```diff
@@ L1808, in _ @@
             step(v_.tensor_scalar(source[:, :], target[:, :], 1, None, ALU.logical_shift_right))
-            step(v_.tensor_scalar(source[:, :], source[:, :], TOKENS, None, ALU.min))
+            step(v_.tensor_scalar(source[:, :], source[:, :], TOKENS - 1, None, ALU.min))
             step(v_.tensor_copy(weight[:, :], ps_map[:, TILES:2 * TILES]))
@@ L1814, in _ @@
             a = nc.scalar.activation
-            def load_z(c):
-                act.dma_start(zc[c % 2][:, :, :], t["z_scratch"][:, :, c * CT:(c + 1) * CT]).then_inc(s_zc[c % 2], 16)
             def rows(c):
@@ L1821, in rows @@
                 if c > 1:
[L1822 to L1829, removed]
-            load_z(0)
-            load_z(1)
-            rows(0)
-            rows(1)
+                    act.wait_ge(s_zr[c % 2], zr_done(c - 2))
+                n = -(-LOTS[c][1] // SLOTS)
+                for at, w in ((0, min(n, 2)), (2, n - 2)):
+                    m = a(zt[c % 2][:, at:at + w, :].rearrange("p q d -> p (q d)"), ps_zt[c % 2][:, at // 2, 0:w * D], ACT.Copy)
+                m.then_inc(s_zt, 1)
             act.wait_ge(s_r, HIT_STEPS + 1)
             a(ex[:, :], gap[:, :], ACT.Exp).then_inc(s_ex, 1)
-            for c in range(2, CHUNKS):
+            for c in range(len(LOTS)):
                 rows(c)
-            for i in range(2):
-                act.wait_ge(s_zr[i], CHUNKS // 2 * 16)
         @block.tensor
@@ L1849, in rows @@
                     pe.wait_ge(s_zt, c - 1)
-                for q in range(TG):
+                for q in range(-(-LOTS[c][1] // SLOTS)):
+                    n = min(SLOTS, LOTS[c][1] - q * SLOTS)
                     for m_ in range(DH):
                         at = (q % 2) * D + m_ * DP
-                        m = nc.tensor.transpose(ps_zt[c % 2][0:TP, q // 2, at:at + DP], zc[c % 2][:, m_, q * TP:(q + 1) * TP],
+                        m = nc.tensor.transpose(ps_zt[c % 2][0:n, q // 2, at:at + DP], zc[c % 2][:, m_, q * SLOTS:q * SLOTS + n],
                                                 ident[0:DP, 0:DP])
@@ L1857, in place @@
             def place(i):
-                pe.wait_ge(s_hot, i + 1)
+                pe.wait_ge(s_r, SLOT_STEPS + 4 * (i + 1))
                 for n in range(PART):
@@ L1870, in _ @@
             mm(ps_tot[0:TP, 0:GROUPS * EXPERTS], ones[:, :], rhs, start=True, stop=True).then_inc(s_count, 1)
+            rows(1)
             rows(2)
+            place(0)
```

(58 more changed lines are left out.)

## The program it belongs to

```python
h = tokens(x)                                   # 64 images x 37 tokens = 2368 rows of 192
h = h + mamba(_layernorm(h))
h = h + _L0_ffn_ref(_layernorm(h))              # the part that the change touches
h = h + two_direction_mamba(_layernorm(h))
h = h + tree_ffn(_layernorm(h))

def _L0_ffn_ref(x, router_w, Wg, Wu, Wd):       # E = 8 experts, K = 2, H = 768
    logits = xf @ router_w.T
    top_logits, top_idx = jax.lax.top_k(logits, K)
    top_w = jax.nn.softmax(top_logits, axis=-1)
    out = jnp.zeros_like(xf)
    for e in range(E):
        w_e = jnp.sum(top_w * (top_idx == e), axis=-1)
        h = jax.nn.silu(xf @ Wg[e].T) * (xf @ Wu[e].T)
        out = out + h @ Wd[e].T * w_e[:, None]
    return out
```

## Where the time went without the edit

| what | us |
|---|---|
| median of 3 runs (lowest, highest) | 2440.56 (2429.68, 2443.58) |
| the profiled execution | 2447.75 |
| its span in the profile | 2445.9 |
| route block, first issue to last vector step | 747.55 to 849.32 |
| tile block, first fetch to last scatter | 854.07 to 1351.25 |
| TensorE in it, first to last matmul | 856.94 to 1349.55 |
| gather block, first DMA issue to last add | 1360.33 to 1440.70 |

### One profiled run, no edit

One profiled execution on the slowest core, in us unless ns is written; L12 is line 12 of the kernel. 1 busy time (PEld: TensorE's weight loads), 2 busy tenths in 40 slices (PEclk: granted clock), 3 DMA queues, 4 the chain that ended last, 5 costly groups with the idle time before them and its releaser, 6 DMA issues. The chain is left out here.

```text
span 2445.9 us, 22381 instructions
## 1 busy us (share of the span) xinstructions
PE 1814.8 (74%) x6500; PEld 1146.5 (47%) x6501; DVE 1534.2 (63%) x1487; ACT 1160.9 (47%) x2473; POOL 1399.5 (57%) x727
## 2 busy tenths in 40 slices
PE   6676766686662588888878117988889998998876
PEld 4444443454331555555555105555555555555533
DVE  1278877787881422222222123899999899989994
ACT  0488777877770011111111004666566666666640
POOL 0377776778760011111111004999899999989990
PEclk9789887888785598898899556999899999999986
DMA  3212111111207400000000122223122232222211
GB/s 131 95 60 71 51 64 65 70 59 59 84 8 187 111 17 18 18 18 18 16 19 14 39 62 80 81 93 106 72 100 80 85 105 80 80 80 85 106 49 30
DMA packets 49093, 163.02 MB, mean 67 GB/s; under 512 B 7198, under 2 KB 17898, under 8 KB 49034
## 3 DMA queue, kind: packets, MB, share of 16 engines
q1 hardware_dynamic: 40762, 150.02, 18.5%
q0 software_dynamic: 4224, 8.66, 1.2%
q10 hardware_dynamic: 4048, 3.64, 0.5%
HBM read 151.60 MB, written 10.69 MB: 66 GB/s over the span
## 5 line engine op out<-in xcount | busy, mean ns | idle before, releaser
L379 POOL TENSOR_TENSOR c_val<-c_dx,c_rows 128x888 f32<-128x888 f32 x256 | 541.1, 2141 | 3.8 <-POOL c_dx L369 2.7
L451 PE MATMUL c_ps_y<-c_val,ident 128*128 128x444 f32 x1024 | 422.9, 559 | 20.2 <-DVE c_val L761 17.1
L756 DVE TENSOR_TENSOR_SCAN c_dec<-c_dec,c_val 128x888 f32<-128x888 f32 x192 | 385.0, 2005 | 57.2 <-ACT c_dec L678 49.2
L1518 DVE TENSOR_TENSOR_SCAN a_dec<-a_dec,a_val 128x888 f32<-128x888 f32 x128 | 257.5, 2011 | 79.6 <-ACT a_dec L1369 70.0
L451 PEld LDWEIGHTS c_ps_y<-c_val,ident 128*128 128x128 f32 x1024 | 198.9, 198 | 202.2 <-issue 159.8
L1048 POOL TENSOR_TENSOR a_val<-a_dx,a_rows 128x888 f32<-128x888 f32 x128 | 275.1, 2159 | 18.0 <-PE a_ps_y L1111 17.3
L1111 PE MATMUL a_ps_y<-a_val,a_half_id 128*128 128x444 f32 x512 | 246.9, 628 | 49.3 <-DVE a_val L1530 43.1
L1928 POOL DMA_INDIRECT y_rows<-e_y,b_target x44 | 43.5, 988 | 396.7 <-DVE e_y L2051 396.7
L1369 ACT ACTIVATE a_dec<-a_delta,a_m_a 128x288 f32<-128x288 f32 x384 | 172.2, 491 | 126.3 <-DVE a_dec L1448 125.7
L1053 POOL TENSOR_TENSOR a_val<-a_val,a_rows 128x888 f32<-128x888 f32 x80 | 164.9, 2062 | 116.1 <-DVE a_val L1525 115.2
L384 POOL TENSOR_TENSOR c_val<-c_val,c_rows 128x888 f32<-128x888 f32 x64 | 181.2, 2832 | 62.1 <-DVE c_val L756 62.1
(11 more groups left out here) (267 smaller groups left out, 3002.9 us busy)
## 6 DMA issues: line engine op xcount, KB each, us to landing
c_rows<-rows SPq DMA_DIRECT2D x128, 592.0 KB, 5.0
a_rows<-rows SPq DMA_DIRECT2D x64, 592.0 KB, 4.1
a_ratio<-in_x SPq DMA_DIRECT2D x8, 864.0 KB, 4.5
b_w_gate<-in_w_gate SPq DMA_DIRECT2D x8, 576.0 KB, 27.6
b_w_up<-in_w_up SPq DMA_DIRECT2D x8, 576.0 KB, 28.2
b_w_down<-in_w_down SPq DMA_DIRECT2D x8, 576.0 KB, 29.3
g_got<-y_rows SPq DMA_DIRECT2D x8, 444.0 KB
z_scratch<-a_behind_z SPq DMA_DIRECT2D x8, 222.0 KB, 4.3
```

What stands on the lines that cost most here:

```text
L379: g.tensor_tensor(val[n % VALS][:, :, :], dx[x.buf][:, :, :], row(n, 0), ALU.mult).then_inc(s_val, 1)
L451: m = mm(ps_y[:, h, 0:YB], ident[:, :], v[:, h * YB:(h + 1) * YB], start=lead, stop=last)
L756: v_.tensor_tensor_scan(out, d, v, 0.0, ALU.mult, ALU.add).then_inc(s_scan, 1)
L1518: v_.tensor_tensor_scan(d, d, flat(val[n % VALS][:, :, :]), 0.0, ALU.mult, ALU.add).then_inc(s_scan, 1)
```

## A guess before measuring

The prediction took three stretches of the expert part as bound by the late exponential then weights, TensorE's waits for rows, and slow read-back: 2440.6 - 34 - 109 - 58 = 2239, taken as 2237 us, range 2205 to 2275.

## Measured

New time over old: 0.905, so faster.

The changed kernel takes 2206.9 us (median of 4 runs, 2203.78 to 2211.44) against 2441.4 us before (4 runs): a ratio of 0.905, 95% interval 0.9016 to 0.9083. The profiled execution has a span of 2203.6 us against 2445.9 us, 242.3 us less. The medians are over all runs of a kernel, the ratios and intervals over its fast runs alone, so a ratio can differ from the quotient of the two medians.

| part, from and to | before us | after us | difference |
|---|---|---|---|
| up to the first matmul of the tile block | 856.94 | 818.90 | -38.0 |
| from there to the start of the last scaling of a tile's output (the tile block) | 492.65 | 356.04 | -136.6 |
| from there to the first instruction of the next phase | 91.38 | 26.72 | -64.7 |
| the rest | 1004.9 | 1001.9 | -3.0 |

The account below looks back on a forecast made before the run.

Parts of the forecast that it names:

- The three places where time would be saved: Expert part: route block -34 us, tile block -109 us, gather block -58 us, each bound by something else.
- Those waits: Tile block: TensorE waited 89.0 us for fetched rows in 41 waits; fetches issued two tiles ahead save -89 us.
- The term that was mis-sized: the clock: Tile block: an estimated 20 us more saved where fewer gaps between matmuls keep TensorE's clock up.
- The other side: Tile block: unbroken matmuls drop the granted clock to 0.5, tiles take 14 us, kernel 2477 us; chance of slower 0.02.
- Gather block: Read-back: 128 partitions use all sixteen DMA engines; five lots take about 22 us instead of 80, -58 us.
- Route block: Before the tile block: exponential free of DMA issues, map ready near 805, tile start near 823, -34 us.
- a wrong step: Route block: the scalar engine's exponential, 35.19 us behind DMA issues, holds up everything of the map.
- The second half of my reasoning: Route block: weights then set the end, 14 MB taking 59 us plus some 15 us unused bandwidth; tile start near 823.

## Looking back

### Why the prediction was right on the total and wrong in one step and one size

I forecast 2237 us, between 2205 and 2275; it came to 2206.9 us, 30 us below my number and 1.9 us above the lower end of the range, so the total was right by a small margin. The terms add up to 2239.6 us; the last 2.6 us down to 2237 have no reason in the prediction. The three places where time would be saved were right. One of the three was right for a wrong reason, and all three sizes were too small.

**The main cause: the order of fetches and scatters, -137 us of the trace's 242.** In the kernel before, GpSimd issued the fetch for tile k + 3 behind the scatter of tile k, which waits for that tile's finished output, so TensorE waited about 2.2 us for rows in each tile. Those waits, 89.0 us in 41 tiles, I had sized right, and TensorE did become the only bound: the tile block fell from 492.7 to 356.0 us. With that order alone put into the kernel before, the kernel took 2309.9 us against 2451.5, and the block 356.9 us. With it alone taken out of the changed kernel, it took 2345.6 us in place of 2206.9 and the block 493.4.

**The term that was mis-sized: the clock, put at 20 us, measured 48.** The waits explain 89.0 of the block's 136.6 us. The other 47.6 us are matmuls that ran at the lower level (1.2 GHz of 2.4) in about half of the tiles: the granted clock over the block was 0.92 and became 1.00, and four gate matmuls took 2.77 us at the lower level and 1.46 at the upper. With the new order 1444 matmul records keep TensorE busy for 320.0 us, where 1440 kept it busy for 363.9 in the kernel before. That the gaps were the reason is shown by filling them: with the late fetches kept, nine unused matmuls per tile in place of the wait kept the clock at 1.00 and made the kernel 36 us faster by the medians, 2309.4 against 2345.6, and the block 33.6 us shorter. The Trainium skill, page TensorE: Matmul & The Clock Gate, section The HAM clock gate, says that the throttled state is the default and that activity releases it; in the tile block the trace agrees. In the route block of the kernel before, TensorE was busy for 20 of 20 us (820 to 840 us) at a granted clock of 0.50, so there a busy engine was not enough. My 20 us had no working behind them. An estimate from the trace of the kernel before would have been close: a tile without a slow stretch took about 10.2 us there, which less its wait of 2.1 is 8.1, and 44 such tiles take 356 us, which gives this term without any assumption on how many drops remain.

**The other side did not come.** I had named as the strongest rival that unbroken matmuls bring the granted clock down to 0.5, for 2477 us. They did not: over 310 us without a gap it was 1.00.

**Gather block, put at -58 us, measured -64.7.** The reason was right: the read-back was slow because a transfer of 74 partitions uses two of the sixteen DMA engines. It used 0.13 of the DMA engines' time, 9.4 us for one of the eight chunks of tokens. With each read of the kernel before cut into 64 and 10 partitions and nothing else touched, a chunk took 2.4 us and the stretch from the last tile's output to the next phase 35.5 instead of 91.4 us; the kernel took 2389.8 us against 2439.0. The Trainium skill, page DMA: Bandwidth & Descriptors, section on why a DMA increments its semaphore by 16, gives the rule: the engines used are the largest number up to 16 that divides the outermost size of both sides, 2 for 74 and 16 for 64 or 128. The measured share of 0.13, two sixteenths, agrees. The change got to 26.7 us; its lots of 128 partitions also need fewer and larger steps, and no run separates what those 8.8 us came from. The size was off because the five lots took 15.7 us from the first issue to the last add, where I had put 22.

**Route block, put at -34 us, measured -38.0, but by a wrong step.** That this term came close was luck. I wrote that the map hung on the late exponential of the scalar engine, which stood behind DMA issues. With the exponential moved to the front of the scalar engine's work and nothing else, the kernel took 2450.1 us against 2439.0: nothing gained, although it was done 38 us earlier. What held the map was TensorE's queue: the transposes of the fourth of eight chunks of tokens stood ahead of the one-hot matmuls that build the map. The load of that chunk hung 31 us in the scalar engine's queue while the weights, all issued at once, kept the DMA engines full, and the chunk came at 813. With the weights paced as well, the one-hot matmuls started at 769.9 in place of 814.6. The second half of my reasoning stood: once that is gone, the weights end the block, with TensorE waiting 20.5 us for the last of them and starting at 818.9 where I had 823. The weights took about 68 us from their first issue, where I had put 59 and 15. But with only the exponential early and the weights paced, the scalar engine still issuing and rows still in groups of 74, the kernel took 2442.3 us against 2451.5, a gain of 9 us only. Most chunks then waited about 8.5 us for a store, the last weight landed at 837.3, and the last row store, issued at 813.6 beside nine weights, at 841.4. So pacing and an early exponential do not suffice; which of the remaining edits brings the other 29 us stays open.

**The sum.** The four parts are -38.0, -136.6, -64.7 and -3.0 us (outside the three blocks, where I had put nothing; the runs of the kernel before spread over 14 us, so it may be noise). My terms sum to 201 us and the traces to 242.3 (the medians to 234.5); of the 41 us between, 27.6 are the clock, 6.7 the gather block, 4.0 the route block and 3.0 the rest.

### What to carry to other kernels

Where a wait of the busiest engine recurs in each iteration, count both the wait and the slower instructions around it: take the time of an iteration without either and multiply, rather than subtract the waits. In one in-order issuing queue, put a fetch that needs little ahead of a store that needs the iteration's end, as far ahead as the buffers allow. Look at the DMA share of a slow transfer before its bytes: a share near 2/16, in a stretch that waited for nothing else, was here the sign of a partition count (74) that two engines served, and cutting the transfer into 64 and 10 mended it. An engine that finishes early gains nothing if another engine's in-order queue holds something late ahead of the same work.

--

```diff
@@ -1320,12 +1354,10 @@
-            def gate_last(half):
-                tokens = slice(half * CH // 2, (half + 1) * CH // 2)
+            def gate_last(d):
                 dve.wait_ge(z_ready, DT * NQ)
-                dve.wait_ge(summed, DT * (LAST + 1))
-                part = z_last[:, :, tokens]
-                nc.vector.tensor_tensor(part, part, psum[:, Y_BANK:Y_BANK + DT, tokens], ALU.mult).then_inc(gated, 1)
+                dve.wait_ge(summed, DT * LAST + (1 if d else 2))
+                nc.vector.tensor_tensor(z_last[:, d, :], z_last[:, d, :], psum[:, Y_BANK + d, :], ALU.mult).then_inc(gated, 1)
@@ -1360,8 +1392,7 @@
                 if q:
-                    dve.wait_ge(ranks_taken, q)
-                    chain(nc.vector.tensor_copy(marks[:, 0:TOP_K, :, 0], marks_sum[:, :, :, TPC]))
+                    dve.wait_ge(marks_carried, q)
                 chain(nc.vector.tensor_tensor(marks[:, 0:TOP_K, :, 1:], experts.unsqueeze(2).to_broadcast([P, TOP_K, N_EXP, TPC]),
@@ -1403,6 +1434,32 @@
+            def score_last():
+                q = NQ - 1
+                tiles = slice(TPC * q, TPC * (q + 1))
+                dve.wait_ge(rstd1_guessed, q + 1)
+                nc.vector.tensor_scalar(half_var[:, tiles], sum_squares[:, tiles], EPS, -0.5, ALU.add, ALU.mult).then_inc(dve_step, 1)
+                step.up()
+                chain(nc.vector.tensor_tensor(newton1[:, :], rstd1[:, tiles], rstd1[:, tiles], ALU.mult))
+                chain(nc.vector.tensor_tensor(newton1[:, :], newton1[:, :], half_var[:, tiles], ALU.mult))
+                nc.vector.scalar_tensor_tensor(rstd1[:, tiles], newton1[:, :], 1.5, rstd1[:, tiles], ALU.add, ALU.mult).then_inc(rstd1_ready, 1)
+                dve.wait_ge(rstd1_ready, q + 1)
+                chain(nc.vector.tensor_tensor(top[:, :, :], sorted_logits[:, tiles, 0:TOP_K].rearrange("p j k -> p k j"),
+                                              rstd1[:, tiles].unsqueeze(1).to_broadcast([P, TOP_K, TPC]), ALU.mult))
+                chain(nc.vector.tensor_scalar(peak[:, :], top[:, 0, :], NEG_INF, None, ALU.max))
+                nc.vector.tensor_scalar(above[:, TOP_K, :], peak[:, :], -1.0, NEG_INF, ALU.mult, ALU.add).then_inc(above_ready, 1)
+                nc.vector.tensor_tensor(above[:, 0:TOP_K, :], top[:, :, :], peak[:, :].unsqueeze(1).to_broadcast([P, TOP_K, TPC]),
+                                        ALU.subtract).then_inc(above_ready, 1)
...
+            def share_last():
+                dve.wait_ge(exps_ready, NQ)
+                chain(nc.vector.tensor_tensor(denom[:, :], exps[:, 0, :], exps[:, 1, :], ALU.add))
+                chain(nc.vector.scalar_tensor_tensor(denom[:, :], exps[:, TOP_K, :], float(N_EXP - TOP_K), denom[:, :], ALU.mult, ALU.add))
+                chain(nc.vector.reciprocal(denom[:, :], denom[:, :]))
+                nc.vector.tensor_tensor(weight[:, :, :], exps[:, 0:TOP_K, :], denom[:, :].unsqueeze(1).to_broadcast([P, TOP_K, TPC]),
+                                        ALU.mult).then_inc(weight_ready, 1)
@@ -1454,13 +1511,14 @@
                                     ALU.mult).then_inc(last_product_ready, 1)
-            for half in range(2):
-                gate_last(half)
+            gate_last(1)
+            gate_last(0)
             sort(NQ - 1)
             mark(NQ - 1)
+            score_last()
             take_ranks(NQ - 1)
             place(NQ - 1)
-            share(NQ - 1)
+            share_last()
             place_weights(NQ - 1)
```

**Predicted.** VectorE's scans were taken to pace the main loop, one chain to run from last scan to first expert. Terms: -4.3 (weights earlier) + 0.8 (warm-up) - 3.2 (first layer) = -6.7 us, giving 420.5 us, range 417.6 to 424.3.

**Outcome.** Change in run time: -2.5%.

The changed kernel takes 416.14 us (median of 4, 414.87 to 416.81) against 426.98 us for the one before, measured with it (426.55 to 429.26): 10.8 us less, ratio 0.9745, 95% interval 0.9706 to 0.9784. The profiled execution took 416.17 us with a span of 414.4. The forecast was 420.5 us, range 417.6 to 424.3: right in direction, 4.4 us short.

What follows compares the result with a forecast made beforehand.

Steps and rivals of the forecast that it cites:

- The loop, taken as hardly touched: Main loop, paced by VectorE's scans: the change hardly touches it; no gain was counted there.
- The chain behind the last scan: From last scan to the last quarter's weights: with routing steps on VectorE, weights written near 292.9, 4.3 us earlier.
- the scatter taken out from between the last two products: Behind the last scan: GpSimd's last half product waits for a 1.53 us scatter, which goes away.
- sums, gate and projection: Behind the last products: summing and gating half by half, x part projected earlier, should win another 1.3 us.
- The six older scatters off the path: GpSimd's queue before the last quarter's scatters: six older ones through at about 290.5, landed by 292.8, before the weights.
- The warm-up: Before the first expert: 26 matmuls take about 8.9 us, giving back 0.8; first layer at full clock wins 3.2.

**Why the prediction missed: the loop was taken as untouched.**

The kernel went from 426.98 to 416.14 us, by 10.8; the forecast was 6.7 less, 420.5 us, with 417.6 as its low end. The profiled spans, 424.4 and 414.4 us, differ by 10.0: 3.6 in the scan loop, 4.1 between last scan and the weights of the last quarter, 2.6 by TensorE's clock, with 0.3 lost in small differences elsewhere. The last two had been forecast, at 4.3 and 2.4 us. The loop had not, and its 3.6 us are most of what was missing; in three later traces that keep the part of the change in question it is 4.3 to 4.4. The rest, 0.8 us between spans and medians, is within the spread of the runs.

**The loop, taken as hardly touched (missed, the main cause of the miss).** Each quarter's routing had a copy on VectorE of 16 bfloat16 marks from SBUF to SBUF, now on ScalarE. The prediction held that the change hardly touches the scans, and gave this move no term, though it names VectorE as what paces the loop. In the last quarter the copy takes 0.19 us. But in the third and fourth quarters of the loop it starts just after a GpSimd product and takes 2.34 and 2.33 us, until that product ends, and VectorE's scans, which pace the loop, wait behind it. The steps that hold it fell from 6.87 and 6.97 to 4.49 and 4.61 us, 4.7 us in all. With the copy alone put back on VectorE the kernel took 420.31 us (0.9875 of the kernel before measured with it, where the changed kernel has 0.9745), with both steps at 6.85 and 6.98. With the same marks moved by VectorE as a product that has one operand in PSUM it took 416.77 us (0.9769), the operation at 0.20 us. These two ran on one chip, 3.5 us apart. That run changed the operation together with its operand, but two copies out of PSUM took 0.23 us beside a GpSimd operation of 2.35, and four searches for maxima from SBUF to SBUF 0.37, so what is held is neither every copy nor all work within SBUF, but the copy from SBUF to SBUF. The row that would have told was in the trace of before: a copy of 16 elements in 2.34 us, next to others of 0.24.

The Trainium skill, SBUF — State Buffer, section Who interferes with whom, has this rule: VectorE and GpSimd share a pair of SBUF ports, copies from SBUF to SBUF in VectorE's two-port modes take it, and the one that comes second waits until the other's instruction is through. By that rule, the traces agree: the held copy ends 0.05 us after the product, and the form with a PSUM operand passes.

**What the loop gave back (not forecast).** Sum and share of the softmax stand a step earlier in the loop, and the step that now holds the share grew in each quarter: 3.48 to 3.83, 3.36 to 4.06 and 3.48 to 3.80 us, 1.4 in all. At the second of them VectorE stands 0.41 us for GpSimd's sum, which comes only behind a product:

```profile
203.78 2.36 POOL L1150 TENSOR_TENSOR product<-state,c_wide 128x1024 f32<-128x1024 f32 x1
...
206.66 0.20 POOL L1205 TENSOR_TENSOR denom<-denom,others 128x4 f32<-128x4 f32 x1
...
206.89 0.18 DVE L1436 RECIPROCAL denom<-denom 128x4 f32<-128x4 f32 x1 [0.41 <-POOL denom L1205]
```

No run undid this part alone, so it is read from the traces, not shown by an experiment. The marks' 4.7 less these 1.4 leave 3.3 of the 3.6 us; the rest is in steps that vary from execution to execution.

__ACTION ITEM__
Copy every single line of the material above that holds "products".

__EXERCISE OUTPUT__
- the scatter taken out from between the last two products: Behind the last scan: GpSimd's last half product waits for a 1.53 us scatter, which goes away.
- sums, gate and projection: Behind the last products: summing and gating half by half, x part projected earlier, should win another 1.3 us.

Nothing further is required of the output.